She walked over and stared at the pills and the water. She didn’t put down her coffee mug or take the pills or the water. She just stared, her eyes glued to the two white pills.

Pete brought over the first plate of pancakes and set them in front of her. A lone tear fell from her eye and onto the table.

He grabbed her shoulders, turning her to face him. “Bea, what is it?”

Her head slowly rose, and Pete saw it there. The hope that had sprung inside him after last night plummeted as quickly as a fall from the halfpipe. One misstep and boom, game over. But he didn’t think they’d made a misstep. He’d thought things might finally be moving forward with Bea.

“What’s wrong?”

“I don’t want to lose you.” She stepped into Pete and wrapped her arms around his waist so tightly he felt his lungs struggle to breathe.

He held her for a few minutes before asking, “What are you talking about?”

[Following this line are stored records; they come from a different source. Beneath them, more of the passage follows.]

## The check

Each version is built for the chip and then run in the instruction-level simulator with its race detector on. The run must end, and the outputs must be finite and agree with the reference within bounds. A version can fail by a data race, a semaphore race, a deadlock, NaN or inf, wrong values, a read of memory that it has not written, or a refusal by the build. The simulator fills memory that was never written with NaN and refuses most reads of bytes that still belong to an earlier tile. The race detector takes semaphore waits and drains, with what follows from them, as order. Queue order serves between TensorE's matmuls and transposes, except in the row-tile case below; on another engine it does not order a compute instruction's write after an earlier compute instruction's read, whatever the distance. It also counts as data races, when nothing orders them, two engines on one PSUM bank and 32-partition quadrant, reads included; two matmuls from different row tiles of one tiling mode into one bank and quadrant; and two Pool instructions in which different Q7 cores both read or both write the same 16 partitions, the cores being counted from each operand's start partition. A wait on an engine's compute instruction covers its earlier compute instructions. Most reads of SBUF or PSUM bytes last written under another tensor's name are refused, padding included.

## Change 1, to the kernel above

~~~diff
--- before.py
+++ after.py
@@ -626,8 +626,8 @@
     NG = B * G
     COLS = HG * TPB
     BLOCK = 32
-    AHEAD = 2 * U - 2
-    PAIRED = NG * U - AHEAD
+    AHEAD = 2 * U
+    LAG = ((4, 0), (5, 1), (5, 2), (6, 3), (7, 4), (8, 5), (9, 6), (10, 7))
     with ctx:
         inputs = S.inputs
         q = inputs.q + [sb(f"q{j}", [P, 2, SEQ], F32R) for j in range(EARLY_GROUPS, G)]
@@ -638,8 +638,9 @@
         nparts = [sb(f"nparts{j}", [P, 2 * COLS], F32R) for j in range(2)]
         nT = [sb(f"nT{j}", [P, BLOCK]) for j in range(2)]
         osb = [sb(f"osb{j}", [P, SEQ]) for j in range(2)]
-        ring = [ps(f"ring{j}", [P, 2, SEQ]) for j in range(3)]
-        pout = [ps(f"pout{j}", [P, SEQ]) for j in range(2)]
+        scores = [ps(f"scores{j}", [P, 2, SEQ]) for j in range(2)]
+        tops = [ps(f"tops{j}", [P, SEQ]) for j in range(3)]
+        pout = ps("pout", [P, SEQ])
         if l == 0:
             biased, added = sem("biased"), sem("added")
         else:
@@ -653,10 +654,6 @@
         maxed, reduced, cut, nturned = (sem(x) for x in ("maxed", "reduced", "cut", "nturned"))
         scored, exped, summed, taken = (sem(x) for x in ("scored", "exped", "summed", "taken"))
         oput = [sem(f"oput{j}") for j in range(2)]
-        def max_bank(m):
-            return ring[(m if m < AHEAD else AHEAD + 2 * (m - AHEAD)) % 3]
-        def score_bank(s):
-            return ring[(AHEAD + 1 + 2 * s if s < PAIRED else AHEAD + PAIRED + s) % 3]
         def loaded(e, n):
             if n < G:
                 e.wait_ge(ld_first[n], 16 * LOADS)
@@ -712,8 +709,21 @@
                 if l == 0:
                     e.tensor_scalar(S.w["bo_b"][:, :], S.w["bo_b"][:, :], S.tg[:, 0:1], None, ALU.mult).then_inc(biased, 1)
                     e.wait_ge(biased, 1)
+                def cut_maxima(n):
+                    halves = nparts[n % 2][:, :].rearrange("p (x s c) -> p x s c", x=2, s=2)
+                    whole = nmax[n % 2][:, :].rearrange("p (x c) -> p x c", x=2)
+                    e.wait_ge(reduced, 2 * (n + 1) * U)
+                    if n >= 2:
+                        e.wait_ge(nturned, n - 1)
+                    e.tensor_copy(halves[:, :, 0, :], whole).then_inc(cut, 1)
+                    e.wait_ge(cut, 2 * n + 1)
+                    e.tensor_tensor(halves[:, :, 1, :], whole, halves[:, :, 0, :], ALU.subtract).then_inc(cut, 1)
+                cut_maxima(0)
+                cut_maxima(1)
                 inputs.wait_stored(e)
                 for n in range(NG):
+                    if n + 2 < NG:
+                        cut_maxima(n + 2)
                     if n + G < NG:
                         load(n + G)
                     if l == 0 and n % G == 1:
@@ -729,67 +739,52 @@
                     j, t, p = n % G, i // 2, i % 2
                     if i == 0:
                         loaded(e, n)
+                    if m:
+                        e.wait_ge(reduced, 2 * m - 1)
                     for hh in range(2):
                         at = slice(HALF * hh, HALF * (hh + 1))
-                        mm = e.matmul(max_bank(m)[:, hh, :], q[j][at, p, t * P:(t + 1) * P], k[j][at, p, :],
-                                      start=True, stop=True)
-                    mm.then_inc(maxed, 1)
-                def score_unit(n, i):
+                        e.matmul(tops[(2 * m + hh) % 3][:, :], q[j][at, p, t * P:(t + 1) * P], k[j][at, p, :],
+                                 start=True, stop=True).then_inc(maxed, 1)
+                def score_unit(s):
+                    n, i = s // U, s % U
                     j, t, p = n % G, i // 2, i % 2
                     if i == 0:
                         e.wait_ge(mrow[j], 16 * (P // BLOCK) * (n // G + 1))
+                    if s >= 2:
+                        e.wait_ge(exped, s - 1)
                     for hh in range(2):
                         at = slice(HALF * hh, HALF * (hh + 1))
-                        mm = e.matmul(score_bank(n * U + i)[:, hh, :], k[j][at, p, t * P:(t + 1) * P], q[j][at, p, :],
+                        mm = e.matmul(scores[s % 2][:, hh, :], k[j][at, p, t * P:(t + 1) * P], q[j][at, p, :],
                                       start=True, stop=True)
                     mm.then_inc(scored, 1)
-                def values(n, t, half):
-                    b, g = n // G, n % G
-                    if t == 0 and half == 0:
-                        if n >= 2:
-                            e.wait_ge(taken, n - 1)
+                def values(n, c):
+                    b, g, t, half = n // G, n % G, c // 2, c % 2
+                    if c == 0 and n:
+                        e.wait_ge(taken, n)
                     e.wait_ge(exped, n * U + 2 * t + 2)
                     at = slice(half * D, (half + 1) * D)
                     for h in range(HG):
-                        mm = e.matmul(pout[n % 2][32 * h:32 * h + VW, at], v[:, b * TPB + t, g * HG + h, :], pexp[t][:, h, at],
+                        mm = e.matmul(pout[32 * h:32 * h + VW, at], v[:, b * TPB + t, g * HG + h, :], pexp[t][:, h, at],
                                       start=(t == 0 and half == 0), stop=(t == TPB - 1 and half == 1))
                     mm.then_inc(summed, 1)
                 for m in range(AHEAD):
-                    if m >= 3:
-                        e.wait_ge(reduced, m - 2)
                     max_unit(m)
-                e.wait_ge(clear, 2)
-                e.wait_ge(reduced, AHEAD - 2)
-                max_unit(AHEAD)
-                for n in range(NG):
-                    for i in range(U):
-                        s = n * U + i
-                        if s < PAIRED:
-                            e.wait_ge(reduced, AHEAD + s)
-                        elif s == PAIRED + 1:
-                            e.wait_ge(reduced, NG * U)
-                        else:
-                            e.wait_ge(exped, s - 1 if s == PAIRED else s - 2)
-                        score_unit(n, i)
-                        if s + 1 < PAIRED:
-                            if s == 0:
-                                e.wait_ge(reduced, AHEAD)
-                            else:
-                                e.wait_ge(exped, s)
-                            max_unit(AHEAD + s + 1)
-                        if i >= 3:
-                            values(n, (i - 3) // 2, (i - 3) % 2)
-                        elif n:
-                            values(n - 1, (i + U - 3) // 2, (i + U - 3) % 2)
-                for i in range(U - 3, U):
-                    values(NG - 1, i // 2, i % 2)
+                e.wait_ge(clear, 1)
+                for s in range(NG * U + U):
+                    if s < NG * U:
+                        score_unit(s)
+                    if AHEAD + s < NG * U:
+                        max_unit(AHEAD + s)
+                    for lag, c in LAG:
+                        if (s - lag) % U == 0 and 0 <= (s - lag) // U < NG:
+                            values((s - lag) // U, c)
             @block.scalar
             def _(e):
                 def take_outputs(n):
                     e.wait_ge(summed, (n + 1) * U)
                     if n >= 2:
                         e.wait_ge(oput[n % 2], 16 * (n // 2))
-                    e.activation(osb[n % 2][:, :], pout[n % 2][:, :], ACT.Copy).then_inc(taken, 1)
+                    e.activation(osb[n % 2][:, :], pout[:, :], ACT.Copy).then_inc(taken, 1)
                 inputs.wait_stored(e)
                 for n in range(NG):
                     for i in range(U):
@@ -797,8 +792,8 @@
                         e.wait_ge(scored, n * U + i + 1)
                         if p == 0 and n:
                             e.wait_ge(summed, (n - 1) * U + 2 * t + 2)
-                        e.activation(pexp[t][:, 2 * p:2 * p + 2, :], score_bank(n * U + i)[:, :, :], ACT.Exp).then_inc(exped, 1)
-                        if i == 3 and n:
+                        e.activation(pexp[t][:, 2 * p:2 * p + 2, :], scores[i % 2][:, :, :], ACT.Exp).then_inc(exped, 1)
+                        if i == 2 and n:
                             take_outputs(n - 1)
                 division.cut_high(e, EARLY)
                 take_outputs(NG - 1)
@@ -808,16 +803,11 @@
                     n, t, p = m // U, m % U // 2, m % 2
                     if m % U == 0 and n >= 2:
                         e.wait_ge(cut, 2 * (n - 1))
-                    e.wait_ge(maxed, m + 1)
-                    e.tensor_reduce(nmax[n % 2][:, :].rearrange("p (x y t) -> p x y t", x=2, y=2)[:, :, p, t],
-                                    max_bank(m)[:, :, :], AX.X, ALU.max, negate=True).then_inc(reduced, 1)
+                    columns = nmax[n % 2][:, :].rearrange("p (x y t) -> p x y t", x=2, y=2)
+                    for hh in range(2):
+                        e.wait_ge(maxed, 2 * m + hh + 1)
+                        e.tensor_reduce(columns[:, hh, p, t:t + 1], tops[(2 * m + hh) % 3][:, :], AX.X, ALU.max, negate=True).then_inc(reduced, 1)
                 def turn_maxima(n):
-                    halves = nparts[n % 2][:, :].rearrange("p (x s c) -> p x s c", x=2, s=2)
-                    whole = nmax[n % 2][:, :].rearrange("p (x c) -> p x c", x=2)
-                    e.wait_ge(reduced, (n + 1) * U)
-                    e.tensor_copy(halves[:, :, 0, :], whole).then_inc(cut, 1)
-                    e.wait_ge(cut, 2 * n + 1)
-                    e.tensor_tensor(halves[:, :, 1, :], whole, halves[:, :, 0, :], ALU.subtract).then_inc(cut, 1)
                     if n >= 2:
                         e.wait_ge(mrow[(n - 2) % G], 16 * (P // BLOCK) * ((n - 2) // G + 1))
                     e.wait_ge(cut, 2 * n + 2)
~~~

She stepped back and wiped the tears that were flowing down her cheeks. “Because we slept together, and now you’re making me pancakes and leaving me pain meds and water. You want a relationship, and I’m not sure I can go there.”

Pete laughed then registered the smell of smoke from the pancakes on the stove. He ran over and turned off the burner, tossing the pan to the other side of the stove.

“Now I ruined the pancakes,” Bea wailed.

Pete laughed. “What the hell is going on? I would have done this had I slept on the couch all night.” He was being truthful, but at the same time, he was pushing down the hope that maybe Bea would be ready for a relationship with him. He’d played the friend card for a year, and they’d gotten to know each other better than anyone else in their lives.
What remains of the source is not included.